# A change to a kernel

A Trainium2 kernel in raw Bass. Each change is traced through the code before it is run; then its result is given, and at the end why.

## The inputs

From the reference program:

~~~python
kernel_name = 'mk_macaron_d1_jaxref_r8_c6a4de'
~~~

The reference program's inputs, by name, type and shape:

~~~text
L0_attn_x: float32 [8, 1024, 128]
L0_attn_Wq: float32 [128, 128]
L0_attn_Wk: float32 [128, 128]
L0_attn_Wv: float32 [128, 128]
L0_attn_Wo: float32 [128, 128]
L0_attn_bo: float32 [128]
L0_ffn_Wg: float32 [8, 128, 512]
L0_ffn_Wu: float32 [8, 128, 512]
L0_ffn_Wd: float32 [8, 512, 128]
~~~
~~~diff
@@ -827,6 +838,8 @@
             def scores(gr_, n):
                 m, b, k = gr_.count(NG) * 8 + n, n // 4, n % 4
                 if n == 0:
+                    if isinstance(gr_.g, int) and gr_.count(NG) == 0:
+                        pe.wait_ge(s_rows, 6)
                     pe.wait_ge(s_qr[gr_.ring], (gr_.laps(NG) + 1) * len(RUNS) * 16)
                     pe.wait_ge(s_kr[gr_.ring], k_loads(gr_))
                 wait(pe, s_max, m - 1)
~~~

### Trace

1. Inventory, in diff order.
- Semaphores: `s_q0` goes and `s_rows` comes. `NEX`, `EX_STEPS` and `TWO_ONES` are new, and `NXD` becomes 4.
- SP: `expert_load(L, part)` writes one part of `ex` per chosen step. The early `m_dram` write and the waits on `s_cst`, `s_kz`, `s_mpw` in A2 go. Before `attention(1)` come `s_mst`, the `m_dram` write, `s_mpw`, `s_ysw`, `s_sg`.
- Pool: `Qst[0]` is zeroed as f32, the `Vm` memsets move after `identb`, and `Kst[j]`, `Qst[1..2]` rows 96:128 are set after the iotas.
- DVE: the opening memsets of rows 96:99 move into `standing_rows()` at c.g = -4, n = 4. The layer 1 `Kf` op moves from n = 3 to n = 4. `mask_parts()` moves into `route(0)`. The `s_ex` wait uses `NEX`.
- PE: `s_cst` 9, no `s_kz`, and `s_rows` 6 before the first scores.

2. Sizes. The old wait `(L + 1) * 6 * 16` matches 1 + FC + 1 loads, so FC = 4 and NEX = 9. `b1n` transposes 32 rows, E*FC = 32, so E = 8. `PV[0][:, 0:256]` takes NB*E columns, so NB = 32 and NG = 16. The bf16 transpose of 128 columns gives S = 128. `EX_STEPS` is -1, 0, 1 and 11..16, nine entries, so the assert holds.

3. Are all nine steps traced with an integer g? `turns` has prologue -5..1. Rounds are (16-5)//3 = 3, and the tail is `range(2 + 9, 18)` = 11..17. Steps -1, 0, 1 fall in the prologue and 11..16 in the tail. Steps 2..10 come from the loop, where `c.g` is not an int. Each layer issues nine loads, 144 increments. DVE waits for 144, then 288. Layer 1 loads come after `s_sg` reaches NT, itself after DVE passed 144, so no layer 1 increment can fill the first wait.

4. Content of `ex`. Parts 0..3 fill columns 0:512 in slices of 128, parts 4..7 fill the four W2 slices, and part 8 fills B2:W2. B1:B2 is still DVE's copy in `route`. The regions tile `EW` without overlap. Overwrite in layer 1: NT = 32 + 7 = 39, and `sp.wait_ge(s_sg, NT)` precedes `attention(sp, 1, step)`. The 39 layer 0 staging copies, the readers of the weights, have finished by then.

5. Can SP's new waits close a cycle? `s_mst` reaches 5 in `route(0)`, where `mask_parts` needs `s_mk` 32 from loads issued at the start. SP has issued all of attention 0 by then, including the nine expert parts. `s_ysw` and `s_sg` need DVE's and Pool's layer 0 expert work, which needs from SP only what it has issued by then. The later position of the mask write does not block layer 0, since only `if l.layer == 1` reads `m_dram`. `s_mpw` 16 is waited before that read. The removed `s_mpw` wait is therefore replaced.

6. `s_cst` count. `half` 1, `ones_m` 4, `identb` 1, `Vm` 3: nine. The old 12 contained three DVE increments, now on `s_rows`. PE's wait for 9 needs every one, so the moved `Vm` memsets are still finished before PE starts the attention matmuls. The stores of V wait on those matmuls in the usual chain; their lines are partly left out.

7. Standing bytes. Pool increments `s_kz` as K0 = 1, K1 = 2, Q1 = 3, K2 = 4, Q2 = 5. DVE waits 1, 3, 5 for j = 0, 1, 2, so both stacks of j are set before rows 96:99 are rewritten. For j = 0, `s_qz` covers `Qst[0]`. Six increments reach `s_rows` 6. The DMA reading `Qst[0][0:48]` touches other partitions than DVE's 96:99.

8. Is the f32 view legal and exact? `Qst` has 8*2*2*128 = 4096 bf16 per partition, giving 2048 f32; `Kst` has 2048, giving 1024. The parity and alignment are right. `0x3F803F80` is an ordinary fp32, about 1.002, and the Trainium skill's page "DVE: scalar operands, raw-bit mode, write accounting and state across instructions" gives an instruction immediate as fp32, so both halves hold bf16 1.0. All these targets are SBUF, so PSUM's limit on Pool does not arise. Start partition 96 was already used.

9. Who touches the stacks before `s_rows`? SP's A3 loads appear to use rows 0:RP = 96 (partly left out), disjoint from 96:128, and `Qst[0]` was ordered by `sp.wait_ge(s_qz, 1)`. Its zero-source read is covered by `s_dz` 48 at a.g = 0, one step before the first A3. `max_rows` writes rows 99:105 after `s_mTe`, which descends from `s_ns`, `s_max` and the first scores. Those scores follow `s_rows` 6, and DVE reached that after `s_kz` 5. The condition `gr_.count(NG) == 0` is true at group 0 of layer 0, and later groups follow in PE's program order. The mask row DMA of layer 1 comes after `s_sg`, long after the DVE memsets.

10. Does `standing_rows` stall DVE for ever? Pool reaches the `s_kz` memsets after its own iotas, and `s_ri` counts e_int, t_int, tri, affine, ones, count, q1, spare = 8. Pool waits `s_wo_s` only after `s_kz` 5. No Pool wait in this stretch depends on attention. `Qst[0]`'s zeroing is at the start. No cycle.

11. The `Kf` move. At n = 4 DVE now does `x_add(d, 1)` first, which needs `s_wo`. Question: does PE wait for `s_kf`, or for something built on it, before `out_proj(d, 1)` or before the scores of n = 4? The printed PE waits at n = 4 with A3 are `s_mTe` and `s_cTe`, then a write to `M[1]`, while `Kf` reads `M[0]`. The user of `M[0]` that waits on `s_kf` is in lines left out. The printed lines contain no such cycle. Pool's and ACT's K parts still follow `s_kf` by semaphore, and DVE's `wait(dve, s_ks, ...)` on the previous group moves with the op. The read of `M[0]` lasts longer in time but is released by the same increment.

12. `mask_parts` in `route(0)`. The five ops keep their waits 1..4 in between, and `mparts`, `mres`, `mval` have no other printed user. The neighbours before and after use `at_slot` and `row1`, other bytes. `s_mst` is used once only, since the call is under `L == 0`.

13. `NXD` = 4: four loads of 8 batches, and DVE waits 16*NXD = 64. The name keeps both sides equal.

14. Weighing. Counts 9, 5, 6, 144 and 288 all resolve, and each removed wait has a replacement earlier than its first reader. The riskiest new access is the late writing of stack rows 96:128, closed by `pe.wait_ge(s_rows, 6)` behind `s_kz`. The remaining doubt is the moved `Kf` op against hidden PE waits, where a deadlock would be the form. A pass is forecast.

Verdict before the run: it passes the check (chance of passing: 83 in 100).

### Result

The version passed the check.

☆ ☆ ☆

#### [WORK TO COMPLETE]
Pull out all lines from the entries above in which the word "reads" appears.

#### [EXERCISE SOLUTION]
5. Can SP's new waits close a cycle? `s_mst` reaches 5 in `route(0)`, where `mask_parts` needs `s_mk` 32 from loads issued at the start. SP has issued all of attention 0 by then, including the nine expert parts. `s_ysw` and `s_sg` need DVE's and Pool's layer 0 expert work, which needs from SP only what it has issued by then. The later position of the mask write does not block layer 0, since only `if l.layer == 1` reads `m_dram`. `s_mpw` 16 is waited before that read. The removed `s_mpw` wait is therefore replaced.
11. The `Kf` move. At n = 4 DVE now does `x_add(d, 1)` first, which needs `s_wo`. Question: does PE wait for `s_kf`, or for something built on it, before `out_proj(d, 1)` or before the scores of n = 4? The printed PE waits at n = 4 with A3 are `s_mTe` and `s_cTe`, then a write to `M[1]`, while `Kf` reads `M[0]`. The user of `M[0]` that waits on `s_kf` is in lines left out. The printed lines contain no such cycle. Pool's and ACT's K parts still follow `s_kf` by semaphore, and DVE's `wait(dve, s_ks, ...)` on the previous group moves with the op. The read of `M[0]` lasts longer in time but is released by the same increment.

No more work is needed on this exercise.